Up to and including the final line, please copy every line exactly, starting from the one that contains "turned.at(2 * n - 1))" in the material below.

= Beginning of Section =

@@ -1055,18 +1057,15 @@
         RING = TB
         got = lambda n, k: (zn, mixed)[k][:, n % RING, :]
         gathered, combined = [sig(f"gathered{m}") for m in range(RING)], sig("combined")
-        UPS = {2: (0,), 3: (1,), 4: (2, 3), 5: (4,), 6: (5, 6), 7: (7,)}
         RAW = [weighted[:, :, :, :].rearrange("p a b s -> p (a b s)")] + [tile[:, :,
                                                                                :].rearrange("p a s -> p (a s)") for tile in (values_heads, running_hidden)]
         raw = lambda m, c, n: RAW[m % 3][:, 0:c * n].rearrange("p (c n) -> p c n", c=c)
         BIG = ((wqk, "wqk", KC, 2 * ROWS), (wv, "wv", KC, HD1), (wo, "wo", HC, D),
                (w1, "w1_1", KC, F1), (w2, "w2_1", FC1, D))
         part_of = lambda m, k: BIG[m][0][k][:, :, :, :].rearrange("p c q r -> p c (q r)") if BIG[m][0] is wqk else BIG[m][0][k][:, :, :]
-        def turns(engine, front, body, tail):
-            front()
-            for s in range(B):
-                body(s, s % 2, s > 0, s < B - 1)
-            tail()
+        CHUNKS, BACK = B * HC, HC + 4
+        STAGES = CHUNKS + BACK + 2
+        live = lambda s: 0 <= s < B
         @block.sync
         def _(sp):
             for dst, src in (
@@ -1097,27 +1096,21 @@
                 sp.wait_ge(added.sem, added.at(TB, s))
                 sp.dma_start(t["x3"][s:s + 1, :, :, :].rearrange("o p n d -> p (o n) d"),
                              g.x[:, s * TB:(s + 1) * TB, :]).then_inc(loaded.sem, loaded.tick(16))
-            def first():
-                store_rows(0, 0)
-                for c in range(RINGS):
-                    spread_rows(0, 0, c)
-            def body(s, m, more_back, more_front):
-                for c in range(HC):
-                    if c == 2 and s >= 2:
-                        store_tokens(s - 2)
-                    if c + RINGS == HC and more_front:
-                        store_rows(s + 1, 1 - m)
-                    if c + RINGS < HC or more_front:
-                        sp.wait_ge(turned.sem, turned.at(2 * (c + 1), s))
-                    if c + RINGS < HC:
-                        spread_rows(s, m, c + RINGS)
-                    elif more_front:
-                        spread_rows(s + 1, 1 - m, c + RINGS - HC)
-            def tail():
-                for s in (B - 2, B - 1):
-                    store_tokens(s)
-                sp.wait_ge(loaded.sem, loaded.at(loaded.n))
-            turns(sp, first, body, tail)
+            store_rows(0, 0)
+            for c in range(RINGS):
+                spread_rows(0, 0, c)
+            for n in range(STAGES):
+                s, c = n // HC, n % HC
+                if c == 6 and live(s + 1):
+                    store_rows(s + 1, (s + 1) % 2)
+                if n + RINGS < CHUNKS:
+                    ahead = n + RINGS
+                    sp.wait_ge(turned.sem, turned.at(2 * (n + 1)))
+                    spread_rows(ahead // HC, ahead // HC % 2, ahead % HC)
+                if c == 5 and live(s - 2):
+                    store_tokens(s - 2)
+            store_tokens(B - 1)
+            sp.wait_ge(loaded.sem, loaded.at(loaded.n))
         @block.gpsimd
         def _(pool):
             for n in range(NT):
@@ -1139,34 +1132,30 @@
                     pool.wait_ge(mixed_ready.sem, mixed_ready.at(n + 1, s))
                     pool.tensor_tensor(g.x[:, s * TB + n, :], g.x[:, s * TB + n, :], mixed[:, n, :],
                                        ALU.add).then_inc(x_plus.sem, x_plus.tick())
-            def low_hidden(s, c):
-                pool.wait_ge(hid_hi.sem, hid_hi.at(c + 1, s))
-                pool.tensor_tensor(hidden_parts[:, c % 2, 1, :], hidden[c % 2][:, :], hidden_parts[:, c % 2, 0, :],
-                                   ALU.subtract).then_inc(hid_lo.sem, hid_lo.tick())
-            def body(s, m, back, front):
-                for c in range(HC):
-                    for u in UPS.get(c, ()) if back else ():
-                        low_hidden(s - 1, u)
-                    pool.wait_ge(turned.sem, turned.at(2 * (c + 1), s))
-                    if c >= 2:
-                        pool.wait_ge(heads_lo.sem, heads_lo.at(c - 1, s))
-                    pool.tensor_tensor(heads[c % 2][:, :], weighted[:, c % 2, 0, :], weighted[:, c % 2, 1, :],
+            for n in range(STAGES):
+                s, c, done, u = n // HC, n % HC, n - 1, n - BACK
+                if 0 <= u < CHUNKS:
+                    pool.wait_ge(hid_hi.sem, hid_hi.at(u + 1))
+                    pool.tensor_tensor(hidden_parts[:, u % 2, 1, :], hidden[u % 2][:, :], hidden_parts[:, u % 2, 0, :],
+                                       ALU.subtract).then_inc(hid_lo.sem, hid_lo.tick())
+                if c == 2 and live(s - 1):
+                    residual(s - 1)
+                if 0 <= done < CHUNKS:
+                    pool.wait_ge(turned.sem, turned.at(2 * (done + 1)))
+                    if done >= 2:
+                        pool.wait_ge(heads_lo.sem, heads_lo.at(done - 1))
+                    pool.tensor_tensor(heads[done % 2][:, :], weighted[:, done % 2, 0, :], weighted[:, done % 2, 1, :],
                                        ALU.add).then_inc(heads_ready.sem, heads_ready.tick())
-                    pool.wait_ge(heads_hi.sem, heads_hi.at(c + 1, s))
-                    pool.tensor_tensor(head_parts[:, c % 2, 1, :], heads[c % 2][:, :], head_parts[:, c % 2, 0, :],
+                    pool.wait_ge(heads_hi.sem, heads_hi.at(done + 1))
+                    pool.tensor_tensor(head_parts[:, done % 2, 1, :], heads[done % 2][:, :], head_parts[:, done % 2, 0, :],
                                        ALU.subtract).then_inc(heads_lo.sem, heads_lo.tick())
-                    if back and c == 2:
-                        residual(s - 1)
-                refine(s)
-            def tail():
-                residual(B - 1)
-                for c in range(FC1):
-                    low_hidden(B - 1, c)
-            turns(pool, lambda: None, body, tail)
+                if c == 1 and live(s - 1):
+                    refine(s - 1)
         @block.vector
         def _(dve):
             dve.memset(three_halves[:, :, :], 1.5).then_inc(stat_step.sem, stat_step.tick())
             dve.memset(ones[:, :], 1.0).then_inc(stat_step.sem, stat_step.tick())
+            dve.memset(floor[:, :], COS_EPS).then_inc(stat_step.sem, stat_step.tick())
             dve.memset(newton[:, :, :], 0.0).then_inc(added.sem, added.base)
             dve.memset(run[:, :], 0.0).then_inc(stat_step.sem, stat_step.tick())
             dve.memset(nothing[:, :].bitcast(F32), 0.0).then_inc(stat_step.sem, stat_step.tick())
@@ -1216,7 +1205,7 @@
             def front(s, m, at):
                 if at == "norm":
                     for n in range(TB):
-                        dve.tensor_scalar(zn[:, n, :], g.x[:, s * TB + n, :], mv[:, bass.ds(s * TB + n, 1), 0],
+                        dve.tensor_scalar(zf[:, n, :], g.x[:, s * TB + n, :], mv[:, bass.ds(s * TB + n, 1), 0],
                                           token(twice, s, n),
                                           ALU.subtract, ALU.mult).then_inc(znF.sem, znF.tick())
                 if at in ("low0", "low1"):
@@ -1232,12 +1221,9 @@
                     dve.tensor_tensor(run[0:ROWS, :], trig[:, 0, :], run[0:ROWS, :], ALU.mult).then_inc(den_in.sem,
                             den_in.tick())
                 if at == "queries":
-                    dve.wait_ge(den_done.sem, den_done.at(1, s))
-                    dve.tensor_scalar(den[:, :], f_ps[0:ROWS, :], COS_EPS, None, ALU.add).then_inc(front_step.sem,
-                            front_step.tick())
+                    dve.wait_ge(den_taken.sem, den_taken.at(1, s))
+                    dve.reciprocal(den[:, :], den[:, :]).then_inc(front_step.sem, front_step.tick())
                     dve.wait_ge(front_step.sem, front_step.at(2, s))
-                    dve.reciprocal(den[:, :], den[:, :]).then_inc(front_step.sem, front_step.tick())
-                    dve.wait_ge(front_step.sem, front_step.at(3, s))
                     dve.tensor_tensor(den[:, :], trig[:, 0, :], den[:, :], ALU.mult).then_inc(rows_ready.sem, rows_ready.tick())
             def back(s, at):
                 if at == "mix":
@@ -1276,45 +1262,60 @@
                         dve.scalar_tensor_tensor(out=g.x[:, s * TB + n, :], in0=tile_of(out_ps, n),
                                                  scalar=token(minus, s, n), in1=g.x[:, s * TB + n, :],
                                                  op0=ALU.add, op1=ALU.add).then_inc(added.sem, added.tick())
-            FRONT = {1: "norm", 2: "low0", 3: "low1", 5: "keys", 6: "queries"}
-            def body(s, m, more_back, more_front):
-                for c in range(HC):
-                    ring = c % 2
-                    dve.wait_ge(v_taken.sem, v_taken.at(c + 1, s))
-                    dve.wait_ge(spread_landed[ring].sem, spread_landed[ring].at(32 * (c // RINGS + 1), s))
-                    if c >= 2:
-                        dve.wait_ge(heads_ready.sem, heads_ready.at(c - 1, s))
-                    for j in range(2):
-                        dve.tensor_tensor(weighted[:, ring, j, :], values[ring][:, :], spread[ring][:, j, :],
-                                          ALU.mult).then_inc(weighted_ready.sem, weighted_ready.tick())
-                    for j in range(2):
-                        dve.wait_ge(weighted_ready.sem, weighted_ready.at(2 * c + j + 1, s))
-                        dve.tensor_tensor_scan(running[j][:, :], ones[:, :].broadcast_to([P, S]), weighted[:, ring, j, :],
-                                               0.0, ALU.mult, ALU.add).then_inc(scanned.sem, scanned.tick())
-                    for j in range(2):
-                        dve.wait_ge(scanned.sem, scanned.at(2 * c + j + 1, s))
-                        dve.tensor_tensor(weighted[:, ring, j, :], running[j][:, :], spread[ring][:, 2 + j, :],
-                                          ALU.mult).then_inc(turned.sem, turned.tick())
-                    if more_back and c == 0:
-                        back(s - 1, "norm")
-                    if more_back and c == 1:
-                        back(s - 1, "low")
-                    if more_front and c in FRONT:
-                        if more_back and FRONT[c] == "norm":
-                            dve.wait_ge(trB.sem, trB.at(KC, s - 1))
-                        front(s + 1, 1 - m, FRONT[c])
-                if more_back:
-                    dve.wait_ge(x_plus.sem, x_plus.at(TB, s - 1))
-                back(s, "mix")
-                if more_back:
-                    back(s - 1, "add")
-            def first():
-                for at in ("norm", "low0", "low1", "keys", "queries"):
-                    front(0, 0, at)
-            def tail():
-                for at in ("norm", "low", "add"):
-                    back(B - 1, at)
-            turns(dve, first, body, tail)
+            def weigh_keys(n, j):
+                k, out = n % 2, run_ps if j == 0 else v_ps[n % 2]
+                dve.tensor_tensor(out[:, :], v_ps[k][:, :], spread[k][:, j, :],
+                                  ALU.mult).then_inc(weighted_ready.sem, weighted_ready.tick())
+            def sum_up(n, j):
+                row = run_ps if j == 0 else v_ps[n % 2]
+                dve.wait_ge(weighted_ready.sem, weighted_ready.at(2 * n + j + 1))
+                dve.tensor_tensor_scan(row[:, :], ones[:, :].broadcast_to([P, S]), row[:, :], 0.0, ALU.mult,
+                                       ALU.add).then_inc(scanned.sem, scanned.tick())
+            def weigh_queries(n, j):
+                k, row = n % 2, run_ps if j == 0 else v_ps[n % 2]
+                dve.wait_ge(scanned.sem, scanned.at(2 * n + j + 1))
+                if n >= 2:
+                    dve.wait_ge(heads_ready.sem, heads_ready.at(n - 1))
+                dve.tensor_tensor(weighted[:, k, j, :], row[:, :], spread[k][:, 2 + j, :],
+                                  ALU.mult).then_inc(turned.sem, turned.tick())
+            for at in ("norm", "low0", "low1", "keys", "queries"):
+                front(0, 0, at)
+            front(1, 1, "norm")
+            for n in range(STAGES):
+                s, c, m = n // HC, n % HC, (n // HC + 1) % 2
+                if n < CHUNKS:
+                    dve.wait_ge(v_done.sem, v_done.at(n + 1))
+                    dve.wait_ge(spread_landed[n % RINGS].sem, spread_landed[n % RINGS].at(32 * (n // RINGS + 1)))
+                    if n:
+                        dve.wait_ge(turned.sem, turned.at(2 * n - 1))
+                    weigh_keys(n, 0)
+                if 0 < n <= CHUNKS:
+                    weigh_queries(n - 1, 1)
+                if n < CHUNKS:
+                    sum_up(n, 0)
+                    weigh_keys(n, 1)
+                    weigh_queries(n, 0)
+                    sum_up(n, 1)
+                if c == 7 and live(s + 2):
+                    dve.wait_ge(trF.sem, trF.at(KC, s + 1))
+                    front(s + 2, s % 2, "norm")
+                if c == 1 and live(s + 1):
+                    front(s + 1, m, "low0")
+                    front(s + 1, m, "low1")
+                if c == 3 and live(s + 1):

= End of Section =

# SOLUTION BELOW
+                        dve.wait_ge(turned.sem, turned.at(2 * n - 1))
+                    weigh_keys(n, 0)
+                if 0 < n <= CHUNKS:
+                    weigh_queries(n - 1, 1)
+                if n < CHUNKS:
+                    sum_up(n, 0)
+                    weigh_keys(n, 1)
+                    weigh_queries(n, 0)
+                    sum_up(n, 1)
+                if c == 7 and live(s + 2):
+                    dve.wait_ge(trF.sem, trF.at(KC, s + 1))
+                    front(s + 2, s % 2, "norm")
+                if c == 1 and live(s + 1):
+                    front(s + 1, m, "low0")
+                    front(s + 1, m, "low1")
+                if c == 3 and live(s + 1):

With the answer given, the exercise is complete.